- What to produce: Tally how many lines in the data below include "expert", then please reply with only that figure.

--

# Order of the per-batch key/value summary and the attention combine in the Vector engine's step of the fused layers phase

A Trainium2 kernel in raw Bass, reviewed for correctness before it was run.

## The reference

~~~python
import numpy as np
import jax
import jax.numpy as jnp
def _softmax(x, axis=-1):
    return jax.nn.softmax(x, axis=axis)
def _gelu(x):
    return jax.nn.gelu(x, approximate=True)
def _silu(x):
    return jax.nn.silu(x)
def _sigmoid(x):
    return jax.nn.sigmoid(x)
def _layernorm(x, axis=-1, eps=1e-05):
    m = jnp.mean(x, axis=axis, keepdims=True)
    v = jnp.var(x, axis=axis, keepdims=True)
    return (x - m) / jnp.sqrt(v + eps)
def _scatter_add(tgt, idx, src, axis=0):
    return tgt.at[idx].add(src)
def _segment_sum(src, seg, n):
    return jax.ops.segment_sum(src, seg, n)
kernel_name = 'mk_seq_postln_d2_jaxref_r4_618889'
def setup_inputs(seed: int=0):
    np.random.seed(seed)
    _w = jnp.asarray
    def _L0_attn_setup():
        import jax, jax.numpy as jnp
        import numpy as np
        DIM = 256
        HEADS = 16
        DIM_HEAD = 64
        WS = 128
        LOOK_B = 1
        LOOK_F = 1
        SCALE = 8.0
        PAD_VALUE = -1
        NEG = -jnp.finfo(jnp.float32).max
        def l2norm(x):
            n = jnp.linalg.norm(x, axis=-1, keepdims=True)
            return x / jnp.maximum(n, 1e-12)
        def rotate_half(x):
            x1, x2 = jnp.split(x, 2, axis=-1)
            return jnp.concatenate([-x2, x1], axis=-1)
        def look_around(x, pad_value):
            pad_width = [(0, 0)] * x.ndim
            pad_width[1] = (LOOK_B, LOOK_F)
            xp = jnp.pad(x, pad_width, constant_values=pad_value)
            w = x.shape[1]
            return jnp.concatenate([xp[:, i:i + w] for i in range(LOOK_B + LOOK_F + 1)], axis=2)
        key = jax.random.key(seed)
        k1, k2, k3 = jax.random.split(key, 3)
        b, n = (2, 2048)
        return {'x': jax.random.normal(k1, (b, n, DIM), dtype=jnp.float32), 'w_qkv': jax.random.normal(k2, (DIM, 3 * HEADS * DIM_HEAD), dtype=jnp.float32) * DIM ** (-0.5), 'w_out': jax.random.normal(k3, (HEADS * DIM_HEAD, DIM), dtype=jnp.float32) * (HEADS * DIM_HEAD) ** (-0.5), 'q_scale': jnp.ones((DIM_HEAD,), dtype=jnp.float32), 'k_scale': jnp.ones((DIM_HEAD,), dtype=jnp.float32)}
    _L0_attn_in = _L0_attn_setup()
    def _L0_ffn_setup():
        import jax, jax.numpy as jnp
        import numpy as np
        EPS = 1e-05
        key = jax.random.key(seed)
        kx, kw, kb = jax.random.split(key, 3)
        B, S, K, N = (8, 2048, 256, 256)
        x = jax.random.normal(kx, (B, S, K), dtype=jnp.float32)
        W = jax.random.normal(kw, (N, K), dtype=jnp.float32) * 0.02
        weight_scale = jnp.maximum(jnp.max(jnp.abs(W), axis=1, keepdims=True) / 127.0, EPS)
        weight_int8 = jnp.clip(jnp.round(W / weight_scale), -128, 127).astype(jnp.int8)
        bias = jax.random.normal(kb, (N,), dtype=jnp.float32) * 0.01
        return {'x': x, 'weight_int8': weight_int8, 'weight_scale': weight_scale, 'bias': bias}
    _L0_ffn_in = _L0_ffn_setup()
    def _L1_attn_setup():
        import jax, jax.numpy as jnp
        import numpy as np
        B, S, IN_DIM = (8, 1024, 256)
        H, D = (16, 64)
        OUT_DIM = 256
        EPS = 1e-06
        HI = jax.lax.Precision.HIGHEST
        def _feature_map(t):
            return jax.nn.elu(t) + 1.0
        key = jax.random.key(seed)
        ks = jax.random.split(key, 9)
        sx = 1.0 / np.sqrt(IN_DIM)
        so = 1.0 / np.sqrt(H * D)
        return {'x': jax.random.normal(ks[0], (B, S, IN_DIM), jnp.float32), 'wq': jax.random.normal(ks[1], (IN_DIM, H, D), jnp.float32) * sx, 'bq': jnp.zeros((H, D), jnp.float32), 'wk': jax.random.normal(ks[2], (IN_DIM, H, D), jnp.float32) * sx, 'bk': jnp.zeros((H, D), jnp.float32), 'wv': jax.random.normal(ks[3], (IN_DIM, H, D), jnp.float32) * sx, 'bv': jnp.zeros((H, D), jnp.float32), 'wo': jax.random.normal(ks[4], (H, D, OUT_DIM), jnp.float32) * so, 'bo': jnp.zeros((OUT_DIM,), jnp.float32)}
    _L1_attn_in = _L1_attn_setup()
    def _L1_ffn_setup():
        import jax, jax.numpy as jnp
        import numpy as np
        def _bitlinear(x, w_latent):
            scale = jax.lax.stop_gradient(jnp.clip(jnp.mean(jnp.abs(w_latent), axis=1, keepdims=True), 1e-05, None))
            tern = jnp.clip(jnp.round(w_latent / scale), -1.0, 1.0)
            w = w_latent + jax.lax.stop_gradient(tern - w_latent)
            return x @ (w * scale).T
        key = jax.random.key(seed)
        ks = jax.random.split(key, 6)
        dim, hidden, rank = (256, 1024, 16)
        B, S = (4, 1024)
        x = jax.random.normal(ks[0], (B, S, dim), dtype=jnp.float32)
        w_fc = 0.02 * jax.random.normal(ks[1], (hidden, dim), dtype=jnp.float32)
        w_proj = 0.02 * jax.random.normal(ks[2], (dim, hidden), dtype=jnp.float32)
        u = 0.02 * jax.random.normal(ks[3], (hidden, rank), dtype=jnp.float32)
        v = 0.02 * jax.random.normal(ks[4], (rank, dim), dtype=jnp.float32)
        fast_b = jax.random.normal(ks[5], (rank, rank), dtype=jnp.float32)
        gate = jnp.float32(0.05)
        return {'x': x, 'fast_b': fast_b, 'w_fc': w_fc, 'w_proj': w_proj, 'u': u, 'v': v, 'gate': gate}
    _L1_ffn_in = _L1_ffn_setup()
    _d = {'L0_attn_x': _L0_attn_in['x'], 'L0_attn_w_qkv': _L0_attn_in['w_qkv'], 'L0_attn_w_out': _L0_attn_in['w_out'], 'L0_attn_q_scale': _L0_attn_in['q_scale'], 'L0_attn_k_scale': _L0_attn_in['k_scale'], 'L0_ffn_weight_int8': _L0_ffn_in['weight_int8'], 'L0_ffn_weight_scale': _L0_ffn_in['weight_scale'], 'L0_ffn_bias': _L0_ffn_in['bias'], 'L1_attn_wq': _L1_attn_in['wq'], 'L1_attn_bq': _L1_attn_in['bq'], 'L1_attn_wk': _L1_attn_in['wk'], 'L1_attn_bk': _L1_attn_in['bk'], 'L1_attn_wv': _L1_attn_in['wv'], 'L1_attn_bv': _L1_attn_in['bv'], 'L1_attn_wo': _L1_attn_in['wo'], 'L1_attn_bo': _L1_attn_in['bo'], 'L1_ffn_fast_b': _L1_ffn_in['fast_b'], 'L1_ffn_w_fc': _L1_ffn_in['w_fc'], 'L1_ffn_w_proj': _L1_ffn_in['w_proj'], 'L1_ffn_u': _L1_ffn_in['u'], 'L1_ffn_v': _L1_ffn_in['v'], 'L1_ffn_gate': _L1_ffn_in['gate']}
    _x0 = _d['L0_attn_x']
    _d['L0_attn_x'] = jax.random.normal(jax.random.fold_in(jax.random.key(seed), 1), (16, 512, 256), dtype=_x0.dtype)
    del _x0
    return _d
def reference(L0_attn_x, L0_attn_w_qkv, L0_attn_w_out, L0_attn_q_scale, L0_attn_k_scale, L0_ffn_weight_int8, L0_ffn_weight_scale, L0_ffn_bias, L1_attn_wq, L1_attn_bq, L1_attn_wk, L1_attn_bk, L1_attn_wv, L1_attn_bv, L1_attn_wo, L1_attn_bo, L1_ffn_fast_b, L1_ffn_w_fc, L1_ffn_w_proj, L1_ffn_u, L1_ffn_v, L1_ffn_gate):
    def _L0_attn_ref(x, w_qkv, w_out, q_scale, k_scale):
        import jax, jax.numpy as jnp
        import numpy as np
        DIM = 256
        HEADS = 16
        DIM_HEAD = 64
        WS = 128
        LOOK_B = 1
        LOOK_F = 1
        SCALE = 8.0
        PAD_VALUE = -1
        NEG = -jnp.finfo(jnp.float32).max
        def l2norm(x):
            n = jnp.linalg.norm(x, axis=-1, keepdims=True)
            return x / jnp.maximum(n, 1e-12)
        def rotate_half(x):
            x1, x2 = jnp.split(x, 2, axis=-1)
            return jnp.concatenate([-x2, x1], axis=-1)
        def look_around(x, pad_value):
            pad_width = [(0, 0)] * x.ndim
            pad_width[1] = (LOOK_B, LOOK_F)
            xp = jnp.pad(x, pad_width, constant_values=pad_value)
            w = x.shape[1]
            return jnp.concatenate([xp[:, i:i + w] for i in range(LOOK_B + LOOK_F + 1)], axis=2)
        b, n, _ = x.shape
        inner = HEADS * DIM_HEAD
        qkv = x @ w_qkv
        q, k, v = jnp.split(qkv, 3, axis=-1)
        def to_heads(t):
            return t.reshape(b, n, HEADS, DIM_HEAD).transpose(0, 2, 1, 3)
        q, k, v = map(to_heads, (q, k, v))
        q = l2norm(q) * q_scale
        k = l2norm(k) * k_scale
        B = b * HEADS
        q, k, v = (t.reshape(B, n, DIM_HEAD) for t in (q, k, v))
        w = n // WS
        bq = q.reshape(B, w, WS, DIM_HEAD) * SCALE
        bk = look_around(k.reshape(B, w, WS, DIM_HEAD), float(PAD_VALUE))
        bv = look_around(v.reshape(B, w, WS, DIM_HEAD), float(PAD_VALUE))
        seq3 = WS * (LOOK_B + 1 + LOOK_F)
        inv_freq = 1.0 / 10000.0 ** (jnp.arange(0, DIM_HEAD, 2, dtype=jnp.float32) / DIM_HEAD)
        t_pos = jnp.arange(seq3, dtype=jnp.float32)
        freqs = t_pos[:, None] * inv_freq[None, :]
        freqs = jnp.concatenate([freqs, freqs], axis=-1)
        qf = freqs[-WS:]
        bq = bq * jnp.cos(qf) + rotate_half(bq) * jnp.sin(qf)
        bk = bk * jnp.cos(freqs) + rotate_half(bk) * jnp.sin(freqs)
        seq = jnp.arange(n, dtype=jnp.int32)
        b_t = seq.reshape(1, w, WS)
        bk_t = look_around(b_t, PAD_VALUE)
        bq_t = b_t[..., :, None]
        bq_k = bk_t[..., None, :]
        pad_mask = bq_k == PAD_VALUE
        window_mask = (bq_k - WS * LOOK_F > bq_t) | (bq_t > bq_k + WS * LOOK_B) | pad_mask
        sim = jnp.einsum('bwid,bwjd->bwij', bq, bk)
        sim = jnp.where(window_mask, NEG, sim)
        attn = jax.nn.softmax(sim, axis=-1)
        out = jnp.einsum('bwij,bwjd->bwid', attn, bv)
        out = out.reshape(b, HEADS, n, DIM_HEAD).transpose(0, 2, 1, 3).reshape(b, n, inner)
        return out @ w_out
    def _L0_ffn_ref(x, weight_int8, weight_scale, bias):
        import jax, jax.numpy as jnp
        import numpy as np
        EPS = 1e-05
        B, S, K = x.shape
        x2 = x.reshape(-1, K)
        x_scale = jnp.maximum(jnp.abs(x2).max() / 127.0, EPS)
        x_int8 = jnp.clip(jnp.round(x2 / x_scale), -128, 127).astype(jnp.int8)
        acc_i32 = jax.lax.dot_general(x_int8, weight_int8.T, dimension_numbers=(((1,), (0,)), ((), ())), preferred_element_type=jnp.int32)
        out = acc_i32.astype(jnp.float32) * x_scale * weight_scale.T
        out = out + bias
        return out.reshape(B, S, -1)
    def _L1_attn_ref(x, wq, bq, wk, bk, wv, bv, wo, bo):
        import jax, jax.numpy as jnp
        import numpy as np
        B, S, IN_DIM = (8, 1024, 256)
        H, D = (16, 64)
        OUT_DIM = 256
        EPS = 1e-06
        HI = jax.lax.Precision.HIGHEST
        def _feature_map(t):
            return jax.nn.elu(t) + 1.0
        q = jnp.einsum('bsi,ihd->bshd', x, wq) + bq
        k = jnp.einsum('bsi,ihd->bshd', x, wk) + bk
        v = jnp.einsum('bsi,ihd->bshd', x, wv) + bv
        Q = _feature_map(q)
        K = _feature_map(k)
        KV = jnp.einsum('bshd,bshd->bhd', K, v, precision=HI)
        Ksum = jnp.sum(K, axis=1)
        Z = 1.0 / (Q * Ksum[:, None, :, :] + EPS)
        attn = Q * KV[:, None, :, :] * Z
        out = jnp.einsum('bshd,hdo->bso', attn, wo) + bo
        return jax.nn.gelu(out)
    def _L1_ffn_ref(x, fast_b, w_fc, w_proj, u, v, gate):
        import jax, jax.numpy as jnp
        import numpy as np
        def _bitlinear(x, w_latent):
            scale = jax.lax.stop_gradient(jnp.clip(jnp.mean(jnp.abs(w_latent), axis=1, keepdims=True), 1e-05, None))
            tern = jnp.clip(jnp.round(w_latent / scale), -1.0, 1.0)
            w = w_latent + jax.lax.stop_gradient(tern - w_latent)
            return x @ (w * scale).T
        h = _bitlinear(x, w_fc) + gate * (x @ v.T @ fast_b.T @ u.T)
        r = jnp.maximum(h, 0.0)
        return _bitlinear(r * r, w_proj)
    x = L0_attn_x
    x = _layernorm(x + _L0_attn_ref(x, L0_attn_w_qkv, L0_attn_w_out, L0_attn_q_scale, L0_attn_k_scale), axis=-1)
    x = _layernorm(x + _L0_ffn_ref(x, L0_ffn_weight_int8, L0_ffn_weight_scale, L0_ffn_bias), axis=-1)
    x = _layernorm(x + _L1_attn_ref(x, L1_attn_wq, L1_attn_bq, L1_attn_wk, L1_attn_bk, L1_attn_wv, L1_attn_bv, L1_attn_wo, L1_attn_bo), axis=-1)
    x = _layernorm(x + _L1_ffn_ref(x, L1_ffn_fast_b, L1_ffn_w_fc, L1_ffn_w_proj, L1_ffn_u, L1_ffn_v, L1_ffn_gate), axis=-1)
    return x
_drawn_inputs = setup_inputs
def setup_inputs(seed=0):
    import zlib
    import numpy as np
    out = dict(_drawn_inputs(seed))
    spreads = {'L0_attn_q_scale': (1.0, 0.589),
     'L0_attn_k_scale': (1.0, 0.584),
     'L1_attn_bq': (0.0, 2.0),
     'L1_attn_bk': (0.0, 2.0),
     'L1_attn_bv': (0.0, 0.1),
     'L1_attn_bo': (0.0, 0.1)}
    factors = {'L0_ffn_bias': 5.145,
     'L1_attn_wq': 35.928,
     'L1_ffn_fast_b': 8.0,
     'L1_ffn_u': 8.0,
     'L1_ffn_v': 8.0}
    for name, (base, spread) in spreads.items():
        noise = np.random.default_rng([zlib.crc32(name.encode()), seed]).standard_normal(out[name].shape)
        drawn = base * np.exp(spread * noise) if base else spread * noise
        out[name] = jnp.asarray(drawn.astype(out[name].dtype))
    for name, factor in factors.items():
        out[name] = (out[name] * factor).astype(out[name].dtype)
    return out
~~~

--

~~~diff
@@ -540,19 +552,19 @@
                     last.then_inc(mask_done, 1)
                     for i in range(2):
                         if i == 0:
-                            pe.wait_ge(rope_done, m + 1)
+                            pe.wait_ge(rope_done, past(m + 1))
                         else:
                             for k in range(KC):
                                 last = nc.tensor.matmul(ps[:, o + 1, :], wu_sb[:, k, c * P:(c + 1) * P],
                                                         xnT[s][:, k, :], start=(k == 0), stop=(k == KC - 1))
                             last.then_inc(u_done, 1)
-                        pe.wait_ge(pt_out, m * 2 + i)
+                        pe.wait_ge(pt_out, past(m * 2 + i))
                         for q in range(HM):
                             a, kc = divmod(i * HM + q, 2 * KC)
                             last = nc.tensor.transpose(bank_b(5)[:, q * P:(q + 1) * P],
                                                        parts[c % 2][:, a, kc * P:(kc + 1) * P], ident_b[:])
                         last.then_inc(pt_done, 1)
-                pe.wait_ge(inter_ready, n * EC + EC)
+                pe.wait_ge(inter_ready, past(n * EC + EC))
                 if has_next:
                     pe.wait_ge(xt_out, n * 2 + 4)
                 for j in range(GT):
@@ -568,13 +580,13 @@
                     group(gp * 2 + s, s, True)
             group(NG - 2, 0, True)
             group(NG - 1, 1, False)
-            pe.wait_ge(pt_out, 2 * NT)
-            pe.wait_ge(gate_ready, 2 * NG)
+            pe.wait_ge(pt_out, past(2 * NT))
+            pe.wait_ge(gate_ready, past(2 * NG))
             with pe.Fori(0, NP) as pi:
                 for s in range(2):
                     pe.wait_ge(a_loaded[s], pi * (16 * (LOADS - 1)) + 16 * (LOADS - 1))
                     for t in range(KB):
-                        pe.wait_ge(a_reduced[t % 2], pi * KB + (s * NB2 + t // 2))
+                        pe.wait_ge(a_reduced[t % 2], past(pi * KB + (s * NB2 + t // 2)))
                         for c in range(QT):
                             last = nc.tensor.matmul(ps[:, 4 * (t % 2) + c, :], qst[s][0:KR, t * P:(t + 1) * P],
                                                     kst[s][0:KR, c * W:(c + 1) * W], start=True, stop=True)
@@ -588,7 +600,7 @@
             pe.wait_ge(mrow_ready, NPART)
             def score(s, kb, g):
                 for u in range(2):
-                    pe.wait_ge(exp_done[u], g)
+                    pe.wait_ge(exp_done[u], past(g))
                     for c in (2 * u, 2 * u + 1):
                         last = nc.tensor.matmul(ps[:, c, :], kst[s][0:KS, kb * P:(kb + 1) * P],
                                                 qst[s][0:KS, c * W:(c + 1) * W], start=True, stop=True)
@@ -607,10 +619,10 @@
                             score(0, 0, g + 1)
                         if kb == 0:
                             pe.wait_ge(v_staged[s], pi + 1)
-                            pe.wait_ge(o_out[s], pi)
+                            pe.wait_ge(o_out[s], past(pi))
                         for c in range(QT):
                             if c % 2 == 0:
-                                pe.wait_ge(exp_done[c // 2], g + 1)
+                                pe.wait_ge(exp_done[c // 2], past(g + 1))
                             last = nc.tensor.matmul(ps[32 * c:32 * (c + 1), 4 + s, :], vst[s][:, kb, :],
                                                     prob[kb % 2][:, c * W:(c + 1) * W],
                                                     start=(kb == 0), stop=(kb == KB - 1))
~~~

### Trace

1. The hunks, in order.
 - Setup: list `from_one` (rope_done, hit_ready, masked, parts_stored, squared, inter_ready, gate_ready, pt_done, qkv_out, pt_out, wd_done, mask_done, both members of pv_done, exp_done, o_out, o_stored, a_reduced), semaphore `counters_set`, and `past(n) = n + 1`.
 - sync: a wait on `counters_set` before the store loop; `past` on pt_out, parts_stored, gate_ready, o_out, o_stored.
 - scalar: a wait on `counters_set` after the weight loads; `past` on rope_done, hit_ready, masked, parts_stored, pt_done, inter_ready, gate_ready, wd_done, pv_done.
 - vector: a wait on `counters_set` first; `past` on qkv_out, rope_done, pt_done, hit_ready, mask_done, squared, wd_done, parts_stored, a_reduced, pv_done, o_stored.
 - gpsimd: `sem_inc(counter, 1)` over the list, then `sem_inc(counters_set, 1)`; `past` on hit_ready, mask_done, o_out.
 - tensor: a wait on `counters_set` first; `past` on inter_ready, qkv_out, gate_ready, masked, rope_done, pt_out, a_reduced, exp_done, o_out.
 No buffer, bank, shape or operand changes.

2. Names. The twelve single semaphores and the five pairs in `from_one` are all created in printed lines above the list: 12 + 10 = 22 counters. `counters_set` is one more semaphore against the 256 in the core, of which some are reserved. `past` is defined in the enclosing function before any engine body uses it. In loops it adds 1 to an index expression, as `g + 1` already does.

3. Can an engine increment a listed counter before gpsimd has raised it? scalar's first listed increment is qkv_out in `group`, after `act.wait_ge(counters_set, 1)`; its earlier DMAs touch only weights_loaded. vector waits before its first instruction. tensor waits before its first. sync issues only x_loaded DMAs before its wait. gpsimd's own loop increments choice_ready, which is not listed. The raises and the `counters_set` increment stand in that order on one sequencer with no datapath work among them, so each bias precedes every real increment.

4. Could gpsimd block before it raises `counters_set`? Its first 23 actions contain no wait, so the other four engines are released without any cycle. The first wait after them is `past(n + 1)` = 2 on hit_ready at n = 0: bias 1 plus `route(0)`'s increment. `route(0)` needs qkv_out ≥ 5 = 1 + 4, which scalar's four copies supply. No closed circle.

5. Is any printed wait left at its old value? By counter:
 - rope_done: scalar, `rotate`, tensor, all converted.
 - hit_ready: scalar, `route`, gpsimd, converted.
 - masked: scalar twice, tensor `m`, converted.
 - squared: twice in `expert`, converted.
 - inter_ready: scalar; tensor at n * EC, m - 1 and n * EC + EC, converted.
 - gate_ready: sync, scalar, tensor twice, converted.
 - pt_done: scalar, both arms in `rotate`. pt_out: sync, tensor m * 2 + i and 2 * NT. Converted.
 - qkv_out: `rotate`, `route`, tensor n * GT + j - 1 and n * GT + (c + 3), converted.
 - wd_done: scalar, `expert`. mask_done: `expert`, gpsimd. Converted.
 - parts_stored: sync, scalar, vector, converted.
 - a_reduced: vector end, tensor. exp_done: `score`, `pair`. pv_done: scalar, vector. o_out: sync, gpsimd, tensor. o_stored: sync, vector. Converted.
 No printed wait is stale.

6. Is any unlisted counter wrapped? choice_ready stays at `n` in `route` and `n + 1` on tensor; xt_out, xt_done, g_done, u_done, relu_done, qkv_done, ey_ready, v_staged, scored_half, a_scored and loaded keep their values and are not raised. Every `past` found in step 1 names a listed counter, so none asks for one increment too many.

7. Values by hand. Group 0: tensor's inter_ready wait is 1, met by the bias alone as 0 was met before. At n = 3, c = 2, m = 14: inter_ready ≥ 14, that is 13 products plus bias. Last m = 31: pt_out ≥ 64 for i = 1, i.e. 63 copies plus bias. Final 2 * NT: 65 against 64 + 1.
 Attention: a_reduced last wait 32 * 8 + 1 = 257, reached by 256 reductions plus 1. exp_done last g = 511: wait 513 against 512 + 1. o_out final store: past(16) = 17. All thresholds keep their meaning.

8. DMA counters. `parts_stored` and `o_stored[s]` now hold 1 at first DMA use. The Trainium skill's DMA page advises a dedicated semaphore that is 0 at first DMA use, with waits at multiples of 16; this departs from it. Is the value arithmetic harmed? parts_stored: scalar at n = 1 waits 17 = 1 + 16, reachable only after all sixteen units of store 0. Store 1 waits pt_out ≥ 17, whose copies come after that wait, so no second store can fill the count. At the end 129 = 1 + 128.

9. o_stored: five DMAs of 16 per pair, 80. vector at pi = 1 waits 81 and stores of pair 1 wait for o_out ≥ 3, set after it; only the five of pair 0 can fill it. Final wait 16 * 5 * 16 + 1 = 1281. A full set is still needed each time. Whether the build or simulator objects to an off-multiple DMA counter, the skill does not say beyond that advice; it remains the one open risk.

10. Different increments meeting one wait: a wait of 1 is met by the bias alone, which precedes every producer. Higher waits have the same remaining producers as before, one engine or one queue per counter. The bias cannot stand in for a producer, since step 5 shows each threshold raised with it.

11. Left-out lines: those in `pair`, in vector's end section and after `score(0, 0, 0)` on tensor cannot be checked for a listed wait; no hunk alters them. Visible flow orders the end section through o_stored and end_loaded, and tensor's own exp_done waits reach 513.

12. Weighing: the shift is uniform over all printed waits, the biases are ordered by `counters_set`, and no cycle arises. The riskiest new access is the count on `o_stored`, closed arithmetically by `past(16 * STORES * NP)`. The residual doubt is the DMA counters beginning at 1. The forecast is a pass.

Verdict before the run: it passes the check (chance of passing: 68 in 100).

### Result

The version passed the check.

--

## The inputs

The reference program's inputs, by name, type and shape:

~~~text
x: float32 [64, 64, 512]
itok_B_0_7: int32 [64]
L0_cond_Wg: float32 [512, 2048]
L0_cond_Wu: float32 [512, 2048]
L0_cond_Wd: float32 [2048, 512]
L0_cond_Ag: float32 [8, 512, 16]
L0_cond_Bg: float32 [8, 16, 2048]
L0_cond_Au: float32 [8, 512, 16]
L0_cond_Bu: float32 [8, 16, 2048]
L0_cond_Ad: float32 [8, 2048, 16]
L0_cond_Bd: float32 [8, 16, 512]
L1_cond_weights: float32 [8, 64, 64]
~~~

--

- Response to this task: 2